Chapter 12: Renegade

This chapter tackles the first – and by far the most influential – of three common assumptions regarding tenure’s effects on faculty behavior: that tenure encourages faculty to be iconoclastic in their teaching, scholarship, and extracurricular activities. In other words, in the eyes of supporters and critics alike, tenure protects academic freedom.

For a while now, it’s occurred to me that nonacademics, as well as many pre-tenure faculty, must imagine that getting tenure is like being handed the keys to a particularly snazzy sports car on the morning of your sixteenth birthday. What a coup! You feel excited and empowered. You’re ready to take on the world in a way that simply wasn’t possible when you were a lowly pedestrian. If everything unfolds as it should, you and your new car will engage in all kinds of adventures to the consternation and anxious discomfort of your generous, trusting parents. It’s a milestone that is simultaneously liberating (to you) and a bit dangerous (to everyone around you).

As many tenure-stream faculty ultimately discover, getting tenure is more like getting the keys to a new house. Of course you want the house. Of course. The house provides autonomy and security – not just for you, but for your family, too. You understand all too well that, in today’s cutthroat housing market, it took a combination of good luck and great privilege to reach this moment. You are profoundly relieved. You are proud. You did it.
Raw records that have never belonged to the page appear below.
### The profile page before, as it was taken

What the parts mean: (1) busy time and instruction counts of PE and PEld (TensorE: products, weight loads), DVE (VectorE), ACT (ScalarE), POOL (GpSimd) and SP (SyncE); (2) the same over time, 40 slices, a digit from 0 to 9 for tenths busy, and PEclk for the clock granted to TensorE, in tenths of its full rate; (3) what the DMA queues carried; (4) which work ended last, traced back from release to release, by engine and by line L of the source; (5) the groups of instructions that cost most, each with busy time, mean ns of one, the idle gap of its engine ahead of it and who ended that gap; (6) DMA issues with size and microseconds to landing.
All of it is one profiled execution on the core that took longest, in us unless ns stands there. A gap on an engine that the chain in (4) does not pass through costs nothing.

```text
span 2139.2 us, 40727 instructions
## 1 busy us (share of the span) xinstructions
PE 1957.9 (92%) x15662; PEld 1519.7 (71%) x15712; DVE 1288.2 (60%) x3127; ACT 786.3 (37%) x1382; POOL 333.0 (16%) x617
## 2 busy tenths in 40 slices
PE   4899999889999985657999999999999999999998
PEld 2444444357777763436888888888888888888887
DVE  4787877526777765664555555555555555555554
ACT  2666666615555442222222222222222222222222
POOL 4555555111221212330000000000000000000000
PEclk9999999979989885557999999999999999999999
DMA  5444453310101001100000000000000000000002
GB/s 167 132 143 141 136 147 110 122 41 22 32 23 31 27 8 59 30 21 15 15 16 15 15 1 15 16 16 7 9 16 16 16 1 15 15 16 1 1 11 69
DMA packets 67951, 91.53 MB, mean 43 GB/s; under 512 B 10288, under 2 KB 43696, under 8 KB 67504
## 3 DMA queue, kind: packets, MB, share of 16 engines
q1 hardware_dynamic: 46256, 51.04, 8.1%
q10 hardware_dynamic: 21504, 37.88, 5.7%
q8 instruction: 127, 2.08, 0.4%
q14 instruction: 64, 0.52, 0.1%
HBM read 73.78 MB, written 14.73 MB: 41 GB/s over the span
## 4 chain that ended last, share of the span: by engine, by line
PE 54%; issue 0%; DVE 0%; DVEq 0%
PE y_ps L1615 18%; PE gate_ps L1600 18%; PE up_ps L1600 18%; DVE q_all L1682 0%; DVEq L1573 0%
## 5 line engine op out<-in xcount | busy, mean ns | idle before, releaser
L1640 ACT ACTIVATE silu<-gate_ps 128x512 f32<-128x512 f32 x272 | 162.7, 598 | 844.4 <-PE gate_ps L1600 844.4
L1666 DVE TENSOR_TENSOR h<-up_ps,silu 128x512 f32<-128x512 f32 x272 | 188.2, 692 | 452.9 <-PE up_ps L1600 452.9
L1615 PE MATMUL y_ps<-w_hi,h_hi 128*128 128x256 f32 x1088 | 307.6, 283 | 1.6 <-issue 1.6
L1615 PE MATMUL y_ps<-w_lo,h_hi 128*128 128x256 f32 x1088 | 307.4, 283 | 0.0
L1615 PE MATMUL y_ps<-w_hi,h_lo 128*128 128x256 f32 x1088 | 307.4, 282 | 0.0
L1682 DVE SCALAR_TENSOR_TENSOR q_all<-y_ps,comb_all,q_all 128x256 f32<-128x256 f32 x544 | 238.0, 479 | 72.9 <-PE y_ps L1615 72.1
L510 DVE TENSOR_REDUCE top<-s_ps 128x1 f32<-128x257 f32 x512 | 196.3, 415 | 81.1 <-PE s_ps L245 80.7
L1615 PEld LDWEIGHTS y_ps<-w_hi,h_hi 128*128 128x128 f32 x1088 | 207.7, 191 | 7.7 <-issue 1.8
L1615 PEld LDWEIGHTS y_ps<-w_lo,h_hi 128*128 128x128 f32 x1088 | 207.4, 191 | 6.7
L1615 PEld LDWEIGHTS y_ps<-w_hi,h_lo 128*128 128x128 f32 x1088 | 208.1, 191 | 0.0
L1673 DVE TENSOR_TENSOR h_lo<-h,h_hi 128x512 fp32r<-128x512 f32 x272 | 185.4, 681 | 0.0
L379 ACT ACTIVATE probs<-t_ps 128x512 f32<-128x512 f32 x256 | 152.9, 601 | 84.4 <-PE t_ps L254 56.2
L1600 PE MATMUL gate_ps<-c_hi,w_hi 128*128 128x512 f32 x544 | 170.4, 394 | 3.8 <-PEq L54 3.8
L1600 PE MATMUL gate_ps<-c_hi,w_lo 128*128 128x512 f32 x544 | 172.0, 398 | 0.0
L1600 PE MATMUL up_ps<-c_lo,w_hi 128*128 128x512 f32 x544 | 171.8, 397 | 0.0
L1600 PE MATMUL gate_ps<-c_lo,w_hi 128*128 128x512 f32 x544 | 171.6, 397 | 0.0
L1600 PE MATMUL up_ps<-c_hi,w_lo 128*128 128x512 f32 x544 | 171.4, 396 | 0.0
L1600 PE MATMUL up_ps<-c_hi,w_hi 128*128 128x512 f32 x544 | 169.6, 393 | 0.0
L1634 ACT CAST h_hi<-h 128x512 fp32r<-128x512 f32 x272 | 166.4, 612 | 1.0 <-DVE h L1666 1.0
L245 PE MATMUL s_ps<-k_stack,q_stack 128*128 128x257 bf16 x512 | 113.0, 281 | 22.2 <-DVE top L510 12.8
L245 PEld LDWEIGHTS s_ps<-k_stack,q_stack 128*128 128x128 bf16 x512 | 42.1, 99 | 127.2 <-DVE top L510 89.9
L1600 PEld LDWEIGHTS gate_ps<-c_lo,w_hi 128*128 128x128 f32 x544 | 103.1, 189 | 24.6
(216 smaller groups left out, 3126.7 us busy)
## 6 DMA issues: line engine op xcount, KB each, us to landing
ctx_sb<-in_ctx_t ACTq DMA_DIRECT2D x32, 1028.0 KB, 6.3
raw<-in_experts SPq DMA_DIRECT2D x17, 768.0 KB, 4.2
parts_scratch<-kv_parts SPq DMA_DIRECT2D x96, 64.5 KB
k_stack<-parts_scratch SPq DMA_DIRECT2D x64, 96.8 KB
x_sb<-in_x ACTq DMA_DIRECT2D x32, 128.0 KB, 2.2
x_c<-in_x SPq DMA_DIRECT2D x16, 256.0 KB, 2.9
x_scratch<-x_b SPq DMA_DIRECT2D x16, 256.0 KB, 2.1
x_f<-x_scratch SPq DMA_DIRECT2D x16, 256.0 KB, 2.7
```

But you’re also exhausted by the time closing comes around, and you’re frustrated by all the hoops you had to jump through as well as the compromises you found yourself making. You’re worried about what lies ahead because, while there were dozens of people eager to help you on your path toward homeownership, there’s almost no one standing around now telling you how to be a homeowner. Most of all, you thought that getting the keys represented the end of your journey and of your battles. You didn’t expect to find a rotting tree next to your new porch or a $5,000 smartphone-controlled oven (seriously?) that goes on the fritz when, a few weeks into your new and unexpectedly sleep-deprived status, you wearily toss in a frozen pizza.

Supporters and critics alike thus misunderstand the relationship between tenure and autonomy. There’s no question that tenure provides the faculty who receive it with a level of security that’s unavailable to the millions of at-will employees across this country, employees who can be subjected to instantaneous or arbitrary dismissal. But both sides of the debate overestimate the degree to which tenured faculty are waiting to zoom off, unsupervised and uninhibited, on adventures that were previously off-limits. They also underestimate the exhaustion, extra labor, and lack of direction waiting on the other side. On both sides of the debate, the rhetoric is overblown.

Before we move on, a few Yes, buts… are in order.

First, the kind of autonomy I’ll discuss in the rest of this chapter is individual academic freedom. According to the German tradition that inspired many of the AAUP’s earliest leaders, “academic freedom embraced three interrelated principles: Lehrfreiheit, Lernfreiheit, and Freiheit der Wissenschaft.” Only one of these concepts – Lehrfreiheit – refers to the freedom of an individual instructor. And even though this word literally translates as “teaching freedom,” the influential historian of tenure whom we first met in Chapter 5, Walter Metzger, notes that Lehrfreiheit encompasses both the scholarly and pedagogical autonomy now widely associated with individual academic freedom. Both the 1940 Statement and an earlier document, the 1915 Declaration of Principles on Academic Freedom and Academic Tenure, define academic freedom in individualistic terms: as the “freedom of inquiry and research; freedom of teaching within the university or college; and freedom of extramural utterance and action.”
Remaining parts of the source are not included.